▸ **Task prompt**: Check each line of the records for "Layout"; collect those that have it.

Data entries

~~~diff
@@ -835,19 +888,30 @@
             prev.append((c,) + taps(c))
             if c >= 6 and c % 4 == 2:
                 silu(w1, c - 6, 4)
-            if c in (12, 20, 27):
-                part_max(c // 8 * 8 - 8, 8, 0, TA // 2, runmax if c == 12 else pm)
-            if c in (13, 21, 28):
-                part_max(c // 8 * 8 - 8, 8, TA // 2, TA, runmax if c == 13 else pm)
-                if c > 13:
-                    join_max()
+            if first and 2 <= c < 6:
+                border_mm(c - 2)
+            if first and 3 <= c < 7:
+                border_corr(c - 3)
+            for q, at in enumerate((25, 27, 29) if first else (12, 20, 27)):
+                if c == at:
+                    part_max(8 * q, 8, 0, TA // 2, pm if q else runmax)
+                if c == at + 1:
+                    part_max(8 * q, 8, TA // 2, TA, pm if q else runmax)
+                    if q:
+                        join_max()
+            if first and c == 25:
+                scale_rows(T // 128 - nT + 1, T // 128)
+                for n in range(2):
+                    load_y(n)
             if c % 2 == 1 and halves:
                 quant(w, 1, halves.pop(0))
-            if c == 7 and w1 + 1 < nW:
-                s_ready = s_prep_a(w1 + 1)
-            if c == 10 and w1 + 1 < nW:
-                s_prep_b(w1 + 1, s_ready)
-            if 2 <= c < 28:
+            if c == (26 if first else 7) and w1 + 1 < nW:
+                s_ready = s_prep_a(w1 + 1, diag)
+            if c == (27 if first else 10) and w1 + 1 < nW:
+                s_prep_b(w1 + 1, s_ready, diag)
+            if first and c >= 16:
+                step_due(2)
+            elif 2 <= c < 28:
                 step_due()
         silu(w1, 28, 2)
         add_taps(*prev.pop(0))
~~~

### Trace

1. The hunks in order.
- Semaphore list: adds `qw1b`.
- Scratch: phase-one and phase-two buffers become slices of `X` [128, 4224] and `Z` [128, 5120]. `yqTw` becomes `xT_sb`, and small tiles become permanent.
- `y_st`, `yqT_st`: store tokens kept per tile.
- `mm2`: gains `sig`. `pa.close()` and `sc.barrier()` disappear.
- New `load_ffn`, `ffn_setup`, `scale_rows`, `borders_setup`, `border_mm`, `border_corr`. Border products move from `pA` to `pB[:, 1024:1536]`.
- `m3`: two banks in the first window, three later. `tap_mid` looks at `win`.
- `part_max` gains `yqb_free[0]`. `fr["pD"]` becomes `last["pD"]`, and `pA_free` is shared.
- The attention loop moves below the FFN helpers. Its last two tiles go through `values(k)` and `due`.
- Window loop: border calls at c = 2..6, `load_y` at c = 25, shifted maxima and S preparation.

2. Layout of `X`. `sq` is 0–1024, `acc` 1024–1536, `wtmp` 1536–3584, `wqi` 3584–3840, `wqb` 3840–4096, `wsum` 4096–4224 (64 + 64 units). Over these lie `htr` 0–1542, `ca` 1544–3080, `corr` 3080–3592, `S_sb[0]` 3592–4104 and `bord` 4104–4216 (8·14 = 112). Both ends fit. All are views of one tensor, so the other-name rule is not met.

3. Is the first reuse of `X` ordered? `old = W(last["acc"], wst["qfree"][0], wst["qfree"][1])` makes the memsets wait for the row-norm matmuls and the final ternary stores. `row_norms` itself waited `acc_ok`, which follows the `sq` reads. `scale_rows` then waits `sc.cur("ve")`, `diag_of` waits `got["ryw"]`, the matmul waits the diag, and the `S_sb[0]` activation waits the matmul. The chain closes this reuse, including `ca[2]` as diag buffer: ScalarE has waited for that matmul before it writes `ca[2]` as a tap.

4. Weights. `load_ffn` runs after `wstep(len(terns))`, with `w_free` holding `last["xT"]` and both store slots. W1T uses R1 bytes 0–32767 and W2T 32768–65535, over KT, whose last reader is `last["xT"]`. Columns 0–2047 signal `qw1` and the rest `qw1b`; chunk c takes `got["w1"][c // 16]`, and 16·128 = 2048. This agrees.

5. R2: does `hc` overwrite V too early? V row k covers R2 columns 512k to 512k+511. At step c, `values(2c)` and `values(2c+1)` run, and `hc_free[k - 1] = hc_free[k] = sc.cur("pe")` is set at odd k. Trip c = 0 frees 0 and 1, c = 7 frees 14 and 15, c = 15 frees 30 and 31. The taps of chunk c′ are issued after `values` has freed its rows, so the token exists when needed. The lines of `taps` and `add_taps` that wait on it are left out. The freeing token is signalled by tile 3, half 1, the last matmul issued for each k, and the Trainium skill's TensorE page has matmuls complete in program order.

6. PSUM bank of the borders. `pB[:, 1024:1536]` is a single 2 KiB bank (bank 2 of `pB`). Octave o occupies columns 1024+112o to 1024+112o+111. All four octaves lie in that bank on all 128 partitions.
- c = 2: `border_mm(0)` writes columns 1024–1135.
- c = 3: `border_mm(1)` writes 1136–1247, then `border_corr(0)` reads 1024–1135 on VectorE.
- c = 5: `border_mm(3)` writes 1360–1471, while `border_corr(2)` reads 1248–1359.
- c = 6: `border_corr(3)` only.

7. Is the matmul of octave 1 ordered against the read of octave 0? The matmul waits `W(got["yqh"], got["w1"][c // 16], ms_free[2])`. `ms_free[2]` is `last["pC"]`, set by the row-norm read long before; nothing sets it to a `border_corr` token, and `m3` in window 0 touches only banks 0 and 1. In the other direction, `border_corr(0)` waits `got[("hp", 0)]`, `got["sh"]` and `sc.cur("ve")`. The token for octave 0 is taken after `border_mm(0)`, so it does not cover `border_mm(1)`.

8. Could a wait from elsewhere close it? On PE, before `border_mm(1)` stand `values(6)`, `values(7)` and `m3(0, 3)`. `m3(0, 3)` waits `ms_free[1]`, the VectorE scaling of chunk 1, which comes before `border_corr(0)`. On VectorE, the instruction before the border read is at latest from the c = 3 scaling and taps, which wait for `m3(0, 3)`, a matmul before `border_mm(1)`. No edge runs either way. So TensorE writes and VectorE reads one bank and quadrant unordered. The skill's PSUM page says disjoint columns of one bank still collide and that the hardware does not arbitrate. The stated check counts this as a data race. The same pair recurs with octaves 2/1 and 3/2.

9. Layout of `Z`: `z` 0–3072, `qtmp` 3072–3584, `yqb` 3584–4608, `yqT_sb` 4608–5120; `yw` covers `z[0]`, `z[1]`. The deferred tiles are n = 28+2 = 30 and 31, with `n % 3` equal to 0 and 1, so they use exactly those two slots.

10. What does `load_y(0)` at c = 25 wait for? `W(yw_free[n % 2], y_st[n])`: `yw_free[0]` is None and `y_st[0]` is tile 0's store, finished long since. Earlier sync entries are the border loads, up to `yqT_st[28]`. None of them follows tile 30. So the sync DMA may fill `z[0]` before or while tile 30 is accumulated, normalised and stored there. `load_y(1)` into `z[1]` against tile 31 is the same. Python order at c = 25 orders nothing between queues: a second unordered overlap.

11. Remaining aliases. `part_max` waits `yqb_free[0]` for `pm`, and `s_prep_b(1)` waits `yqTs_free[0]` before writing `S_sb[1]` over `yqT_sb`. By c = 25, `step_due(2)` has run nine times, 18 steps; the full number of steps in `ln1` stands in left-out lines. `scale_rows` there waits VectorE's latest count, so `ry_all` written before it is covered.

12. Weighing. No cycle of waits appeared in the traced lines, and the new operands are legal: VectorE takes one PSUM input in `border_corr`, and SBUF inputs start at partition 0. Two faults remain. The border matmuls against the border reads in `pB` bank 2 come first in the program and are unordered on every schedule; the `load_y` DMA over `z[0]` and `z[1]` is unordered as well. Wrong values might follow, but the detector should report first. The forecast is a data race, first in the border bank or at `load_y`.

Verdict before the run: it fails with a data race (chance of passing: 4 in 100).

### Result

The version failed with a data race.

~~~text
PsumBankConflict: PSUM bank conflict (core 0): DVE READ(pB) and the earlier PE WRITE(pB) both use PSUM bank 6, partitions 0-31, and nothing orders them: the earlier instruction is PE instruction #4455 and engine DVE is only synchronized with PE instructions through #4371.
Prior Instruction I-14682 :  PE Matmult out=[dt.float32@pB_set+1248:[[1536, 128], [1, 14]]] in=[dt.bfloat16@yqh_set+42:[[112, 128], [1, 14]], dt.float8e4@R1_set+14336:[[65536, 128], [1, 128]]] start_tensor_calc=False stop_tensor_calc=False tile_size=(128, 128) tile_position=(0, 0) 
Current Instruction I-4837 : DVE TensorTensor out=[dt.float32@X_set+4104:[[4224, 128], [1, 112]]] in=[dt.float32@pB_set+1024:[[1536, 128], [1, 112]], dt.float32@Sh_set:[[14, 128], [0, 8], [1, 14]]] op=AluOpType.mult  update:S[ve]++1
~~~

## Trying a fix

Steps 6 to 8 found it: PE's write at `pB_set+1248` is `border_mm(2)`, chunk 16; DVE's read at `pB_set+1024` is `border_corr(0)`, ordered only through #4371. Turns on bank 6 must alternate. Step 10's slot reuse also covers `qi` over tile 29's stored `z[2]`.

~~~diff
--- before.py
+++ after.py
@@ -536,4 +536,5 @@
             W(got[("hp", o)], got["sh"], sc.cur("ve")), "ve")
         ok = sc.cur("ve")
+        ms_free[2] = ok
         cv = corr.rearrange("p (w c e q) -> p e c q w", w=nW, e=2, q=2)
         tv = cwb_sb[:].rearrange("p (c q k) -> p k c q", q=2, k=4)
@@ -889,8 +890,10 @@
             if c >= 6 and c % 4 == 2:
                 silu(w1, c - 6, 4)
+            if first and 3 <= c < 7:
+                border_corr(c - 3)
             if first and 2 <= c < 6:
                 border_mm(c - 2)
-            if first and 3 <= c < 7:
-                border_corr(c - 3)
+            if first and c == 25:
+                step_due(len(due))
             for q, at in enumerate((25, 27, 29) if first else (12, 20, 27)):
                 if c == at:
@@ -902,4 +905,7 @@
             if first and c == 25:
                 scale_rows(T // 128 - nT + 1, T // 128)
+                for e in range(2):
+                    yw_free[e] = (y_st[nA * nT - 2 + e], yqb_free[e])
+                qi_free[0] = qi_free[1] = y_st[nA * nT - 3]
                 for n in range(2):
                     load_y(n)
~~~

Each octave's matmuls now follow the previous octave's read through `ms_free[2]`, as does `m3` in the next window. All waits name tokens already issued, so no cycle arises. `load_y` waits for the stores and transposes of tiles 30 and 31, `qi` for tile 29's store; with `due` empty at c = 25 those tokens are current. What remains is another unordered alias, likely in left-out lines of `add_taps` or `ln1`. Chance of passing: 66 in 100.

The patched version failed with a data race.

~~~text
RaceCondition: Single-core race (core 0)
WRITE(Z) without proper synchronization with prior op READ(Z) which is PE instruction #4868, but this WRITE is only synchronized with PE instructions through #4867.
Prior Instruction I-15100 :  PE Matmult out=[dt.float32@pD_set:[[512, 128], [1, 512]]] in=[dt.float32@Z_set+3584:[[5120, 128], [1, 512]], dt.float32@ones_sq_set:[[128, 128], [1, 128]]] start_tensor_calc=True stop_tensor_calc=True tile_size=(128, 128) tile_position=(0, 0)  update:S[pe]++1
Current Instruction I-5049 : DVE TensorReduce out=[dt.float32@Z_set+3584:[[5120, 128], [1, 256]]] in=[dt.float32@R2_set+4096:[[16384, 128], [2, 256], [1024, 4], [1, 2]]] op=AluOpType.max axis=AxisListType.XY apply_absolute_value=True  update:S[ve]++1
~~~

* * *

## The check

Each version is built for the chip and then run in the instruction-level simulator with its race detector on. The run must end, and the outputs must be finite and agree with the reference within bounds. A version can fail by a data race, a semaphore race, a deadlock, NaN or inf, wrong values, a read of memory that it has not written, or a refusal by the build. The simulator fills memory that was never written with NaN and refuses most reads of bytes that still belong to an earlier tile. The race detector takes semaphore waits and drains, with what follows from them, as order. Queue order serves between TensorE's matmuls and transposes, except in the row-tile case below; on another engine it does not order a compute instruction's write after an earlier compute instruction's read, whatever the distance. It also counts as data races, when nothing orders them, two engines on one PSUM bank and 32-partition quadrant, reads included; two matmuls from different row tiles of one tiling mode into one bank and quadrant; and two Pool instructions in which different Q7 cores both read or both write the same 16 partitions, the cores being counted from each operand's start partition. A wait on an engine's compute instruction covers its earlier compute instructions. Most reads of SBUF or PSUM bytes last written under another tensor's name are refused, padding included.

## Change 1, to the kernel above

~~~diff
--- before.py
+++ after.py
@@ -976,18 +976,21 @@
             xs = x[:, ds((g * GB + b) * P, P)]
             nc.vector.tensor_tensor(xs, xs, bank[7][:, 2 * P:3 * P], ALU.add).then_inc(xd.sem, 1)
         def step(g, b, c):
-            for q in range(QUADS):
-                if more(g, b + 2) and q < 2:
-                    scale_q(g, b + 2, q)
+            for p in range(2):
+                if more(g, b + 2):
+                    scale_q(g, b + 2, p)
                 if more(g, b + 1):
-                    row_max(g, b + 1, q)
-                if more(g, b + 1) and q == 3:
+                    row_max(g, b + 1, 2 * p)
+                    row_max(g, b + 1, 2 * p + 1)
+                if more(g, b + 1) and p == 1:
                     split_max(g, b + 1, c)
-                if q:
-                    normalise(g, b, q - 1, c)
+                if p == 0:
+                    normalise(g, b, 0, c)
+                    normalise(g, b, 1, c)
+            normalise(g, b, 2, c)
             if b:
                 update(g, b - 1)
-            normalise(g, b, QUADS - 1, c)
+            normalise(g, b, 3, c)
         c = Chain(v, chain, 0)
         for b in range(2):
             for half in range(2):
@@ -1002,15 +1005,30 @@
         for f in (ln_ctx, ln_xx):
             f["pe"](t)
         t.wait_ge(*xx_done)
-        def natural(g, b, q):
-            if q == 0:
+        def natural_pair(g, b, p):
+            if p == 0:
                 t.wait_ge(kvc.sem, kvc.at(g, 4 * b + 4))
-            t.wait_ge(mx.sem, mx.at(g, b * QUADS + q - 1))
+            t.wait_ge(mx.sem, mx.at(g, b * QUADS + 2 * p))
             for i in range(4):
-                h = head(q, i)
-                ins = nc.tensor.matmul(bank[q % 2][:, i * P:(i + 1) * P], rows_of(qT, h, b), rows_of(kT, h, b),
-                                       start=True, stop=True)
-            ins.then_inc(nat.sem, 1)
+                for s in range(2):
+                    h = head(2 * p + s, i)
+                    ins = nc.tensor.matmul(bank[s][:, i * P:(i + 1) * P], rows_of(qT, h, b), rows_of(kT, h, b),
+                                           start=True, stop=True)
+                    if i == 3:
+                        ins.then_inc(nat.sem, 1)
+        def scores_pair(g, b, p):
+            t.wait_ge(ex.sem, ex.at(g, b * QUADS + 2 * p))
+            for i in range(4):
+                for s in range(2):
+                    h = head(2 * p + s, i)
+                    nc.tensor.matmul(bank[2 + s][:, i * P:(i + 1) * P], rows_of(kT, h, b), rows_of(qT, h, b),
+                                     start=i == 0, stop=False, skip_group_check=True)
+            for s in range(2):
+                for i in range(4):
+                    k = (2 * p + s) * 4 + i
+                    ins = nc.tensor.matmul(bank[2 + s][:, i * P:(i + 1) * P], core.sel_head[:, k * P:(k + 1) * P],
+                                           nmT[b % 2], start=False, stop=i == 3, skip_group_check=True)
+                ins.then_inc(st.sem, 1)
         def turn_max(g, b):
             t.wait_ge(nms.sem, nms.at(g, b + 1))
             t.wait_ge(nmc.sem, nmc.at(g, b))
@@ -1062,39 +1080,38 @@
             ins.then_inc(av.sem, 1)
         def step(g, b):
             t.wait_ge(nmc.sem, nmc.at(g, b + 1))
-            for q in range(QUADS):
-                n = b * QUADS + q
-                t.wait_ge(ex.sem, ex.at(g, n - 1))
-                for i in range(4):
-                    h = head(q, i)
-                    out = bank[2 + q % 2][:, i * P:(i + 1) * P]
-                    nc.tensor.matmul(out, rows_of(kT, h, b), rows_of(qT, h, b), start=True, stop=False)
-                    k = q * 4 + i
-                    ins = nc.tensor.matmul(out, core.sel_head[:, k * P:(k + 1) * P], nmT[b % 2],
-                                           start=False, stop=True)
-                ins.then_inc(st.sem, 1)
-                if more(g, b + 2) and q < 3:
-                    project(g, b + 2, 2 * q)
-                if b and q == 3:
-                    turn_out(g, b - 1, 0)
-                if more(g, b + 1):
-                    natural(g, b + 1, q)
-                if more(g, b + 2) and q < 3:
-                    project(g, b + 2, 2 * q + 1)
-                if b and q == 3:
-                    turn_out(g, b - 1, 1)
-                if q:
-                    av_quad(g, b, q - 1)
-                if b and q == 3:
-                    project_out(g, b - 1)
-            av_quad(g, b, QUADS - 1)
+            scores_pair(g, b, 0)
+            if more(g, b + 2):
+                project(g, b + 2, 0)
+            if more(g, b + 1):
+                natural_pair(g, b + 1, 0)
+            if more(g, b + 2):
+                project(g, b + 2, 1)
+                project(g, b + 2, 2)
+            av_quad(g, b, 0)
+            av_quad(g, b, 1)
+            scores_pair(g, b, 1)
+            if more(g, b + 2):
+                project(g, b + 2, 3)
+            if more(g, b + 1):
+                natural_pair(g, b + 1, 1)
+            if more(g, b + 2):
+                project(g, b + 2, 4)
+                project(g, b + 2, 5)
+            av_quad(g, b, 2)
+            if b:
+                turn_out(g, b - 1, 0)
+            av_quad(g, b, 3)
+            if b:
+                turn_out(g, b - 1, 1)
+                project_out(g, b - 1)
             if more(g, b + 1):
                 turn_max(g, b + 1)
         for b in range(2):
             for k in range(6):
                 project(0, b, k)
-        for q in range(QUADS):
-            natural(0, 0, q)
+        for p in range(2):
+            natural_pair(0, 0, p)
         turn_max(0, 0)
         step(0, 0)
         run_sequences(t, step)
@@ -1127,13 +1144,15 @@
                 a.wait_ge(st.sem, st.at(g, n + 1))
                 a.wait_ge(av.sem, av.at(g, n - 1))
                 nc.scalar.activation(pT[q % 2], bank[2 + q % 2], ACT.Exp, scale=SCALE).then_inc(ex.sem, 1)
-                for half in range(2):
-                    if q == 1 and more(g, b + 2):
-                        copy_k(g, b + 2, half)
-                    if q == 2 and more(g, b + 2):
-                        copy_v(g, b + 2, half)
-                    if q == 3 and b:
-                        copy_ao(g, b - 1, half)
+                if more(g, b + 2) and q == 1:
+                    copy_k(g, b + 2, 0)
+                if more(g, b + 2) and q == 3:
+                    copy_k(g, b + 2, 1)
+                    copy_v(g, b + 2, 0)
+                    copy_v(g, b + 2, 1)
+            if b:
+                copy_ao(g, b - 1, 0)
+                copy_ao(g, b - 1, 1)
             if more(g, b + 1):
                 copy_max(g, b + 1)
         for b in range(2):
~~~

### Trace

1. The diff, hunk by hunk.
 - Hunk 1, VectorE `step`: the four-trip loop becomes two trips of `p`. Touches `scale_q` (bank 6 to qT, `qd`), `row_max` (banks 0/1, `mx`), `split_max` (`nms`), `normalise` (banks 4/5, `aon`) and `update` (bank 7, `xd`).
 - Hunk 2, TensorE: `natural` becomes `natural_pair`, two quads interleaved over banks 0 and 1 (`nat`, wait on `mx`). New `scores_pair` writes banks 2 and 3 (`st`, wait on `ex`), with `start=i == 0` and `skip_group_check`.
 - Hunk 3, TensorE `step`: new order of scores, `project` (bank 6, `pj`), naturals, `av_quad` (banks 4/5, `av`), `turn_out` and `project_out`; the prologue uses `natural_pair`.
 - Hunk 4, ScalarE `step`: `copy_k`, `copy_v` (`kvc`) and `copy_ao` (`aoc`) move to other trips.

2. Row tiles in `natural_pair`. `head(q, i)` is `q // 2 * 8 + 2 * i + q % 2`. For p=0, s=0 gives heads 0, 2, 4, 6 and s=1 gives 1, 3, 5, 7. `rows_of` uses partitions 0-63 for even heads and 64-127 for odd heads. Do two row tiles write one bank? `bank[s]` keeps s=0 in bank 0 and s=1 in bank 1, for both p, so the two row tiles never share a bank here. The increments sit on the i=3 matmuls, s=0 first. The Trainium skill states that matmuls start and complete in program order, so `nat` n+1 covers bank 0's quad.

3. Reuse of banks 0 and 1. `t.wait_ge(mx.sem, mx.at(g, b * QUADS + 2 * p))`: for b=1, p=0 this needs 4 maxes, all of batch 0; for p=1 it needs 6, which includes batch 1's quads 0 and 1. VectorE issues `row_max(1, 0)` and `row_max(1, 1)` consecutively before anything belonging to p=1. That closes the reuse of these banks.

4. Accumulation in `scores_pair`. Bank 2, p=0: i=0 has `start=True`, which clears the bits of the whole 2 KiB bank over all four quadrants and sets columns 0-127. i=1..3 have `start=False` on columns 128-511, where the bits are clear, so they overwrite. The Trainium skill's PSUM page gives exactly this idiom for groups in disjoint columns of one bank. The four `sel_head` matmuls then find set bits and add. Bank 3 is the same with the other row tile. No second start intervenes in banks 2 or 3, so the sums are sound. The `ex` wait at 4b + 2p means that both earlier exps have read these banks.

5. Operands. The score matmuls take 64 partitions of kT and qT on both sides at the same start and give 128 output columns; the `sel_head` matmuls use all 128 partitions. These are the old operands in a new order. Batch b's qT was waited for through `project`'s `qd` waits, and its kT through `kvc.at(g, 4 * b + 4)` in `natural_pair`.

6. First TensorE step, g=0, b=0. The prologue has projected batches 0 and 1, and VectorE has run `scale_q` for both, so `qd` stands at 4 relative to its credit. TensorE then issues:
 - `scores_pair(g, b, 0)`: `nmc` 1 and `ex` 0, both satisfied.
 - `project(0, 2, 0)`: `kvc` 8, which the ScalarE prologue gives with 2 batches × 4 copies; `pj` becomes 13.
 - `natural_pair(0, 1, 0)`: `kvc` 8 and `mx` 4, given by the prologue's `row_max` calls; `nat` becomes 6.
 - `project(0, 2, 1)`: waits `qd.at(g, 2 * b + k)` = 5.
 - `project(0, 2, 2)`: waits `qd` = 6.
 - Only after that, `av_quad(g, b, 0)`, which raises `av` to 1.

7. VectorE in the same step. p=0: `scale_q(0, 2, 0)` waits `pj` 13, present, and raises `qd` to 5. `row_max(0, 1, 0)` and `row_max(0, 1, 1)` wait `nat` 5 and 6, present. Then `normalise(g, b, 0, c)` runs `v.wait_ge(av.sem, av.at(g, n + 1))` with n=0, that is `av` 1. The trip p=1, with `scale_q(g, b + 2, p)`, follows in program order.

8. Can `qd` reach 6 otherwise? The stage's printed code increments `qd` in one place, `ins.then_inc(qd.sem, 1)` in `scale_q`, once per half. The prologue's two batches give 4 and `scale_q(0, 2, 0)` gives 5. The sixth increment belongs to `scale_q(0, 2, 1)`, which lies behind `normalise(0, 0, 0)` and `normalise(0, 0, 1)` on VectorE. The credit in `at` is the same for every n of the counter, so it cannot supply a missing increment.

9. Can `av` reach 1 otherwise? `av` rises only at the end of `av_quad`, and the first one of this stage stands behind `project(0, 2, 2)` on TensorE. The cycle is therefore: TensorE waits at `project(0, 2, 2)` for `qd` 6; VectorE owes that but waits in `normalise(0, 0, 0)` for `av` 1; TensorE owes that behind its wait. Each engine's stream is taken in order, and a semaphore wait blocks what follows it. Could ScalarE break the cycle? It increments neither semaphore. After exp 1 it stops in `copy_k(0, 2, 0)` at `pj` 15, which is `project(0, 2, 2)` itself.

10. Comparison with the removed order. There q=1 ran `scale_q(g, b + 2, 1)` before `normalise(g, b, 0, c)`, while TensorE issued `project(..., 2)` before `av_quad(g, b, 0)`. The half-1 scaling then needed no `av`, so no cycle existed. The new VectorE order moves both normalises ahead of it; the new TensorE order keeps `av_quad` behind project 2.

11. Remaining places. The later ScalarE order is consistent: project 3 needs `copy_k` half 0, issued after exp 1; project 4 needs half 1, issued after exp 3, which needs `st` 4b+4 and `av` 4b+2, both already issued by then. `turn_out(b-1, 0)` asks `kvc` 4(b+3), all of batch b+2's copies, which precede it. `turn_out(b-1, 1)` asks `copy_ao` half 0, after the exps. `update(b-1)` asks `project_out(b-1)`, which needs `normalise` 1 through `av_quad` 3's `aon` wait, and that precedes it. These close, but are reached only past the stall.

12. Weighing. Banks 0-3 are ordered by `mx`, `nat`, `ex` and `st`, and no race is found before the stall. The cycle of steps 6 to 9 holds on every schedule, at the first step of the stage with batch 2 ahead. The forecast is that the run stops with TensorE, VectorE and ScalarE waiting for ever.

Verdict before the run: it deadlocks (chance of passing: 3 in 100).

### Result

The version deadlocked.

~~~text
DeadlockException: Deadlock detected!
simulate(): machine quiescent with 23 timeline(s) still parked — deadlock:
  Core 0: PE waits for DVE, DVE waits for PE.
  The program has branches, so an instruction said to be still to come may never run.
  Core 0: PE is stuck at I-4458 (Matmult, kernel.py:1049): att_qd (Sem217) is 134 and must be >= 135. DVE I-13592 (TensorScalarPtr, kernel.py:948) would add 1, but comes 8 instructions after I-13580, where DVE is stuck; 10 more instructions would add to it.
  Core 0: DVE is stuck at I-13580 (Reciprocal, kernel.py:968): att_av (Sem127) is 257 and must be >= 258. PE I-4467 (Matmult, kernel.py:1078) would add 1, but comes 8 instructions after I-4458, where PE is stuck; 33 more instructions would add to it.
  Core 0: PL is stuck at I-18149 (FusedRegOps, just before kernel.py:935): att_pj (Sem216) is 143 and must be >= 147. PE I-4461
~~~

--

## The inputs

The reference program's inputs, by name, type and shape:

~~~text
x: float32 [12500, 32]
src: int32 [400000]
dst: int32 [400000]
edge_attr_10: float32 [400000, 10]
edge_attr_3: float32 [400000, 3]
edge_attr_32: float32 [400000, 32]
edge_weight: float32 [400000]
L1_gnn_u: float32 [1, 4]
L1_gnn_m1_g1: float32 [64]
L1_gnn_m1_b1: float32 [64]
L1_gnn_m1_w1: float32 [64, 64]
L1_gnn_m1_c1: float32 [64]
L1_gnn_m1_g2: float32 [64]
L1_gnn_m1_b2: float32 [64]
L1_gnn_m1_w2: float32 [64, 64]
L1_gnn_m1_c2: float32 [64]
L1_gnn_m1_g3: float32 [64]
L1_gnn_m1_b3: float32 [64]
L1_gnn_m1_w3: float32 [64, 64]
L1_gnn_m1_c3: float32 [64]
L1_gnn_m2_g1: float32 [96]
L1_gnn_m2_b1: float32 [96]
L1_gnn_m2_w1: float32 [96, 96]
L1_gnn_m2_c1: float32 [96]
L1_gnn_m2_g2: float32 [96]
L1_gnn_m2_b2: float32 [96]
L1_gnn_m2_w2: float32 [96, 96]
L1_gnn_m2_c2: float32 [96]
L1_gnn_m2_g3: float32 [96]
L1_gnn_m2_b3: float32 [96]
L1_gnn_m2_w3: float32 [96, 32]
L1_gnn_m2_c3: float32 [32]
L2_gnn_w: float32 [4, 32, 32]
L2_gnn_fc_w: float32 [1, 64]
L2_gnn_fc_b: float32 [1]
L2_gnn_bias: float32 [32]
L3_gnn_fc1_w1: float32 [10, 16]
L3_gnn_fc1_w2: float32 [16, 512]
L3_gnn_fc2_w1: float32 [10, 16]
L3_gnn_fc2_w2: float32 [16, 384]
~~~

▸ **Written solution**:
2. Layout of `X`. `sq` is 0–1024, `acc` 1024–1536, `wtmp` 1536–3584, `wqi` 3584–3840, `wqb` 3840–4096, `wsum` 4096–4224 (64 + 64 units). Over these lie `htr` 0–1542, `ca` 1544–3080, `corr` 3080–3592, `S_sb[0]` 3592–4104 and `bord` 4104–4216 (8·14 = 112). Both ends fit. All are views of one tensor, so the other-name rule is not met.
9. Layout of `Z`: `z` 0–3072, `qtmp` 3072–3584, `yqb` 3584–4608, `yqT_sb` 4608–5120; `yw` covers `z[0]`, `z[1]`. The deferred tiles are n = 28+2 = 30 and 31, with `n % 3` equal to 0 and 1, so they use exactly those two slots.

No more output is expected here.